The result looks like this:

actor_id |first_name  |last_name    |..|title                  |length|..|rk |
---------|------------|-------------|..|-----------------------|------|--|---|
71       |ADAM        |GRANT        |..|GLADIATOR WESTWARD     |   173|..|1  |
71       |ADAM        |GRANT        |..|BALLROOM MOCKINGBIRD   |   173|..|1  |
132      |ADAM        |HOPPER       |..|TORQUE BOUND           |   179|..|1  |
165      |AL          |GARLAND      |..|JACKET FRISCO          |   181|..|1  |

Let’s assume for a moment that we really need the entire projection of the ACTOR and FILM tables (so, SELECT * is fine), but we certainly don’t need the useless RK column, which is always 1.

Sometimes, having some excess columns is not going to be a problem, but sometimes it is. How to remove it? We can’t reference the ACTOR and FILM tables anymore in the outer query:

SELECT a.*, f.* -- Would be great, but wrong syntax
FROM (
  SELECT 
    a.*, 
    f.*, 
    RANK() OVER (PARTITION BY actor_id ORDER BY length DESC) rk
  FROM film f
  JOIN film_actor fa USING (film_id)
  JOIN actor a USING (actor_id)
) t
WHERE rk = 1
ORDER BY first_name, last_name

The outer query only has one table, and that’s the (derived) table T.

How to Solve This

In BigQuery syntax, we could now simply write

SELECT * EXCEPT rk
FROM (...) t
WHERE rk = 1
ORDER BY first_name, last_name

Which is really quite convenient! We want to project everything, except this one column. But none of the more popular SQL databases support this syntax.

Luckily, in PostgreSQL, we can use a workaround: Nested records:

SELECT (a).*, (f).* -- Unnesting the records again
FROM (
  SELECT 
    a, -- Nesting the actor table
    f, -- Nesting the film table
    RANK() OVER (PARTITION BY actor_id ORDER BY length DESC) rk
  FROM film f
  JOIN film_actor fa USING (film_id)
  JOIN actor a USING (actor_id)
) t
WHERE rk = 1
ORDER BY (a).first_name, (a).last_name;

Notice how we’re no longer projecting A.* and F.* inside of the derived table T, but instead, the entire table (record). In the outer query, we have to use some slightly different syntax to unnest the record again (e.g. (A).FIRST_NAME), and we’re done.

How Does This Work?

Informix, Oracle, PostgreSQL, and maybe a few lesser known ones, have implemented the SQL standard’s ORDBMS features to various degrees. ORDBMS attempted to combine relational and object oriented features in the SQL language (and in the storage model). For all practical purposes, this essentially just means that we can nest records and collections.

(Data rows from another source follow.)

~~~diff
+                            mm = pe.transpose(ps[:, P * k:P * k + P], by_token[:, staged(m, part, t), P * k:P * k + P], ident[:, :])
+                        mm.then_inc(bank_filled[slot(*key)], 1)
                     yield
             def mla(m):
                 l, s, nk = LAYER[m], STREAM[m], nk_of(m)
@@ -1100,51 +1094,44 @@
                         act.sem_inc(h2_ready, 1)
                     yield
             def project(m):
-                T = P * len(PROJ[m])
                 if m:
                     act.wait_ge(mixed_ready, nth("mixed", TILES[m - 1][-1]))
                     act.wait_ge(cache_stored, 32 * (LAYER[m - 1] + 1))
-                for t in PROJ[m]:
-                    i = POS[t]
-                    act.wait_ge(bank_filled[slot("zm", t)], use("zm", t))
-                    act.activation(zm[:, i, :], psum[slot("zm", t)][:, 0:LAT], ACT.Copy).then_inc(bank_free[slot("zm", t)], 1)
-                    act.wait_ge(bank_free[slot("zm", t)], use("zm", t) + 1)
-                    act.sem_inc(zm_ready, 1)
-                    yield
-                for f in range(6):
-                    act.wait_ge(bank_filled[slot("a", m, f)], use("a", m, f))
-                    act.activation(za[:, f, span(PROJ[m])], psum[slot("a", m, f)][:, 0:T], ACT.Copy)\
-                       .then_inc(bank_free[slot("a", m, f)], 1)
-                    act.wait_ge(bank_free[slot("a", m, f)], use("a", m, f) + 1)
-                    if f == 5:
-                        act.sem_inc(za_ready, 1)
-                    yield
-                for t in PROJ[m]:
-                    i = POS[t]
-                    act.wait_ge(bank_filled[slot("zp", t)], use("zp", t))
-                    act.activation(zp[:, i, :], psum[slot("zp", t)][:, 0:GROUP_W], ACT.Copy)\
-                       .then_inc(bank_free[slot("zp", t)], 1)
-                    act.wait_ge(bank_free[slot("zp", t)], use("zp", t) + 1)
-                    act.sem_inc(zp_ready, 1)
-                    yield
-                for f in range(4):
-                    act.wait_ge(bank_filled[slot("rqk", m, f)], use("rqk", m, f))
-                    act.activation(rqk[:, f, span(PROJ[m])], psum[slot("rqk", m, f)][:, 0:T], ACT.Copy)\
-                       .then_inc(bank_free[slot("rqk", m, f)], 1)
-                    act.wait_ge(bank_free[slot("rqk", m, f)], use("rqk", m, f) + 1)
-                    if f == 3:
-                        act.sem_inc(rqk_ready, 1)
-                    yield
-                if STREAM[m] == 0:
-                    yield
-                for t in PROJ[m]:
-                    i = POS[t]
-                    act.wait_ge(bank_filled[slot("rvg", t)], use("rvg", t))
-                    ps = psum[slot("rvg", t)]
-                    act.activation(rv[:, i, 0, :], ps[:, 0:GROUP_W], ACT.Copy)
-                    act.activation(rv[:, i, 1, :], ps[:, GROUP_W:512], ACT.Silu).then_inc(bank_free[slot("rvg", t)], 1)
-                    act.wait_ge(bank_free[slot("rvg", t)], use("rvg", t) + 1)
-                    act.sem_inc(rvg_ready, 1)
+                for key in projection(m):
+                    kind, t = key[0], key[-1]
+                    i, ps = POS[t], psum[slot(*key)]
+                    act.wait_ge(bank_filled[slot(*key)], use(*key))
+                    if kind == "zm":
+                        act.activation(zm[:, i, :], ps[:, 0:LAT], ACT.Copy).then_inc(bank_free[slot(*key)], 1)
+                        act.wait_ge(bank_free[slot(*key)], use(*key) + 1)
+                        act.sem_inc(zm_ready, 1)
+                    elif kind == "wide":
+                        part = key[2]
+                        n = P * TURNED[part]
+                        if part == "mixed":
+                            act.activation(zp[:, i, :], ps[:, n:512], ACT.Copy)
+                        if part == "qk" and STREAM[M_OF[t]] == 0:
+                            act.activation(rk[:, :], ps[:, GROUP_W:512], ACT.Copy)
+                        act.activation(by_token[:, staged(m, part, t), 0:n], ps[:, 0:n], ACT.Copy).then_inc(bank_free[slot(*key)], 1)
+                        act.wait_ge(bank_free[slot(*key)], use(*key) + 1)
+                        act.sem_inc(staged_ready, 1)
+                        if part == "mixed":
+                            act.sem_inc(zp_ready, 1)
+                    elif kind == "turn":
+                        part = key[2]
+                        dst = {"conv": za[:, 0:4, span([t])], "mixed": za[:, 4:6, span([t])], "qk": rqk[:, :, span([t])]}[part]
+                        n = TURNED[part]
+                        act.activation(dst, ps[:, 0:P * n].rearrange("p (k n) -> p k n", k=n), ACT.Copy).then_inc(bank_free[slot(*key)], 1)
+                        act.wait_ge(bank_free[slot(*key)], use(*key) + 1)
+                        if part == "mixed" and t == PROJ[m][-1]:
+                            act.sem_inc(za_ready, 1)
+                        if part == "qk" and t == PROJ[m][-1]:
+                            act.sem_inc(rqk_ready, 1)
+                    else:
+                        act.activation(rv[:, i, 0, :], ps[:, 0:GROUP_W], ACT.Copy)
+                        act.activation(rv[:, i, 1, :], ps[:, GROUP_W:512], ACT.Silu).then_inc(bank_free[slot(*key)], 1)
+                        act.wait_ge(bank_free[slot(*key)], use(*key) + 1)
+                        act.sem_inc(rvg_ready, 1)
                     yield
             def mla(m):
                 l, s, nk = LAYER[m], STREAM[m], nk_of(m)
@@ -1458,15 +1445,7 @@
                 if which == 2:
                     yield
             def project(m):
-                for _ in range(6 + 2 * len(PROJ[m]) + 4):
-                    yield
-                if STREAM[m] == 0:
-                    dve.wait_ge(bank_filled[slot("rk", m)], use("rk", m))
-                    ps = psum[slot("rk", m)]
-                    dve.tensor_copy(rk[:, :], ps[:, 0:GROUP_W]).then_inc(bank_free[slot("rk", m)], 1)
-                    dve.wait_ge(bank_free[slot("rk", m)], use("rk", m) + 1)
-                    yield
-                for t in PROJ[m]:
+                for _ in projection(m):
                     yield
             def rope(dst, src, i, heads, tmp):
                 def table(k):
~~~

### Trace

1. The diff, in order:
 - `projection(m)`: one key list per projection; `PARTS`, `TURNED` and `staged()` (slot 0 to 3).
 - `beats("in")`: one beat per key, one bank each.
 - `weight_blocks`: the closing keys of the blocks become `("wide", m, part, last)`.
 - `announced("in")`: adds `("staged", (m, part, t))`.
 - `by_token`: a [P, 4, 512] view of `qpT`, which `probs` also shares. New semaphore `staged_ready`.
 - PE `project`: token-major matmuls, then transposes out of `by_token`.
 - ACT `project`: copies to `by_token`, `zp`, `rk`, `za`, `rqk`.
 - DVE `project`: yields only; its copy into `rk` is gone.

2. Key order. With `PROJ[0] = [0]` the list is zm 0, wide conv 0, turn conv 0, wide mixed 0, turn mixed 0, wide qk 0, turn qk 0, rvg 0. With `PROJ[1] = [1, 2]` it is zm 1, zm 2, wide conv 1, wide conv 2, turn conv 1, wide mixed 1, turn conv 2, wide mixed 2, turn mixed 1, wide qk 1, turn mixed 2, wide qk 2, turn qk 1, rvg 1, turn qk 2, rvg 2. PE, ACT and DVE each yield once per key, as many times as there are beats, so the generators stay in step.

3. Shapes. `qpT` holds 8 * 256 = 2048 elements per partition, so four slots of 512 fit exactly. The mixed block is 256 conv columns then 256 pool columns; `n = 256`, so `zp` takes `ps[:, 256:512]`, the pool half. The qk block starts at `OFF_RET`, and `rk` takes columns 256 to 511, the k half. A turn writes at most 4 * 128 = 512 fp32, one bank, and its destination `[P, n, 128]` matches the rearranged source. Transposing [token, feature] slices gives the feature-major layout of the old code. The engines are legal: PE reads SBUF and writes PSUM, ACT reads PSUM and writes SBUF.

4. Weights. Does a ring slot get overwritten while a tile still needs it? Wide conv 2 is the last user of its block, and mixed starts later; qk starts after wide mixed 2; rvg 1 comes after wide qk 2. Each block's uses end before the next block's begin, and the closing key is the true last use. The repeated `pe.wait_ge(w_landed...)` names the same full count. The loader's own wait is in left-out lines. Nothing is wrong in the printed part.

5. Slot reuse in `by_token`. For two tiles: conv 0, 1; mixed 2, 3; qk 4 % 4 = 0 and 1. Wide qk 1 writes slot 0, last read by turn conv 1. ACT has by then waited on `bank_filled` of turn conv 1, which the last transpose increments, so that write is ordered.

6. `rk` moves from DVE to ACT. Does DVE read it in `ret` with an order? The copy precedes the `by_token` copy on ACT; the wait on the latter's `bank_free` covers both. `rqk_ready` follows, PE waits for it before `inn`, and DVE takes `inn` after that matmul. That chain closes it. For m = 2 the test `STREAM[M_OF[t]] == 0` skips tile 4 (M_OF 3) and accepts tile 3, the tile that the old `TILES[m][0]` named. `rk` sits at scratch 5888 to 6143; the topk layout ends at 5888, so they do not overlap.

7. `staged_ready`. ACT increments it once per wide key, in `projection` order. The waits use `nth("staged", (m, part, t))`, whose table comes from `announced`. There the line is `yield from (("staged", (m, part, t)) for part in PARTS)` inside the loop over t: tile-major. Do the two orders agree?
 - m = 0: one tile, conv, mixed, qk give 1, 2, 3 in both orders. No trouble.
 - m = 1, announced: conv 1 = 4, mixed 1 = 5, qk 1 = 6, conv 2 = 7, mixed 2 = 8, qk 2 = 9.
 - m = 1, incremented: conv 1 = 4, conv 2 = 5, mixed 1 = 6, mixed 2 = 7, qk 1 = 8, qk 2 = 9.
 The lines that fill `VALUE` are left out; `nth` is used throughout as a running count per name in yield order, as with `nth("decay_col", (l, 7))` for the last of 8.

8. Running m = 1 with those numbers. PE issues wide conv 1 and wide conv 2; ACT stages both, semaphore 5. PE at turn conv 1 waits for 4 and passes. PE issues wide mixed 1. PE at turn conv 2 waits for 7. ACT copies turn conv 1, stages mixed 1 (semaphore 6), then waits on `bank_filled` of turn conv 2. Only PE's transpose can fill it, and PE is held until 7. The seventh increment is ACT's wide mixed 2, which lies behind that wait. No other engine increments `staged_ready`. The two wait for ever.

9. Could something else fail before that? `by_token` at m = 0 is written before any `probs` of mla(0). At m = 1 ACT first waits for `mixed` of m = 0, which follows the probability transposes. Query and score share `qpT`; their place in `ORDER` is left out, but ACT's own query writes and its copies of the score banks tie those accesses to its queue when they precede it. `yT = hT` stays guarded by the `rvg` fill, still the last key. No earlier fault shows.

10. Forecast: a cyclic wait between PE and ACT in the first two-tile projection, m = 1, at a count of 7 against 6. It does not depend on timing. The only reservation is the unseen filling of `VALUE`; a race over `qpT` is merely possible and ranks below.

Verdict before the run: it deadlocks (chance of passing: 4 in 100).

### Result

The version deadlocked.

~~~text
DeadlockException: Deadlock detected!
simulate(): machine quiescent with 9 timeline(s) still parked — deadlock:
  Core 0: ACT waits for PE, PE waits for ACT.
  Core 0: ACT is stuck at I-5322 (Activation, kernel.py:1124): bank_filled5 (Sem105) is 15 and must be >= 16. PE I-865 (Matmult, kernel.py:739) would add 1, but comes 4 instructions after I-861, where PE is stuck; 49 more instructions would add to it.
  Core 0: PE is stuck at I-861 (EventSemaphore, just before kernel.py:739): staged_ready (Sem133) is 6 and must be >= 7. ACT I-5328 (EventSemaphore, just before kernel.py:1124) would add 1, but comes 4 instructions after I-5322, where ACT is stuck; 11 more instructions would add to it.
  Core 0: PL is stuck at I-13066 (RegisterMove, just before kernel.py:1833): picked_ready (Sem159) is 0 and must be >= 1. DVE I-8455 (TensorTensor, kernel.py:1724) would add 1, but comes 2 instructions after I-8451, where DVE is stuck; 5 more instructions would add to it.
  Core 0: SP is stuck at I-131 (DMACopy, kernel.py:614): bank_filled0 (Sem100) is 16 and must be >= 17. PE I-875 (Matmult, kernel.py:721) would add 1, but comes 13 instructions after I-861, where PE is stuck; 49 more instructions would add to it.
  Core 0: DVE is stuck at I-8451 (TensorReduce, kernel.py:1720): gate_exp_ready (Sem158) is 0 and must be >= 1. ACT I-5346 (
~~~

For instance, in PostgreSQL, we can write:

-- Explicit ROW constructor
SELECT 1, ROW(2, ROW(3, 4))

-- Implicit ROW constructor
SELECT 1, (2, (3, 4))

And we’ll get:

x        |row       |
---------|----------|
1        |(2,(3,4)) |

Along with ordinary “scalar” values, we can have nested rows (or nested tuples) constructed very easily. Conveniently, we can also reference a table without its column names in the projection, such as:

SELECT a, f
FROM film f
JOIN film_actor fa USING (film_id)
JOIN actor a USING (actor_id)

Which produces the aforementioned result:

a    |f    |
-----|-----|
(...)|(...)|
(...)|(...)|
(...)|(...)|
...

Similar things are possible in Oracle as well, except that Oracle doesn’t support structural row/tuple types, only nominal ones. We’d have to create some types first, prior to being able to use them:

CREATE TABLE film_t AS OBJECT (...);

Bonus

Of course, if you’re using SQL Server or Oracle, you wouldn’t have this problem, because then you could use the totally underrated WITH TIES clause along with CROSS APPLY:

SQL Server

SELECT *
FROM actor a
CROSS APPLY (
  SELECT TOP 1 WITH TIES f.*
  FROM film f
  JOIN film_actor fa 
    ON f.film_id = fa.film_id
	AND fa.actor_id = a.actor_id
  ORDER BY length DESC
) f
ORDER BY first_name, last_name;

Oracle

(Do check performance on this!)

SELECT *
FROM actor a
CROSS APPLY (
  SELECT f.*
  FROM film f
  JOIN film_actor fa 
    ON f.film_id = fa.film_id
	AND fa.actor_id = a.actor_id
  ORDER BY length DESC
  FETCH FIRST ROW WITH TIES
) f
ORDER BY first_name, last_name;

PostgreSQL and DB2 support the LATERAL keyword, which could be used with FETCH FIRST ROW ONLY semantics (so, no ties are selected).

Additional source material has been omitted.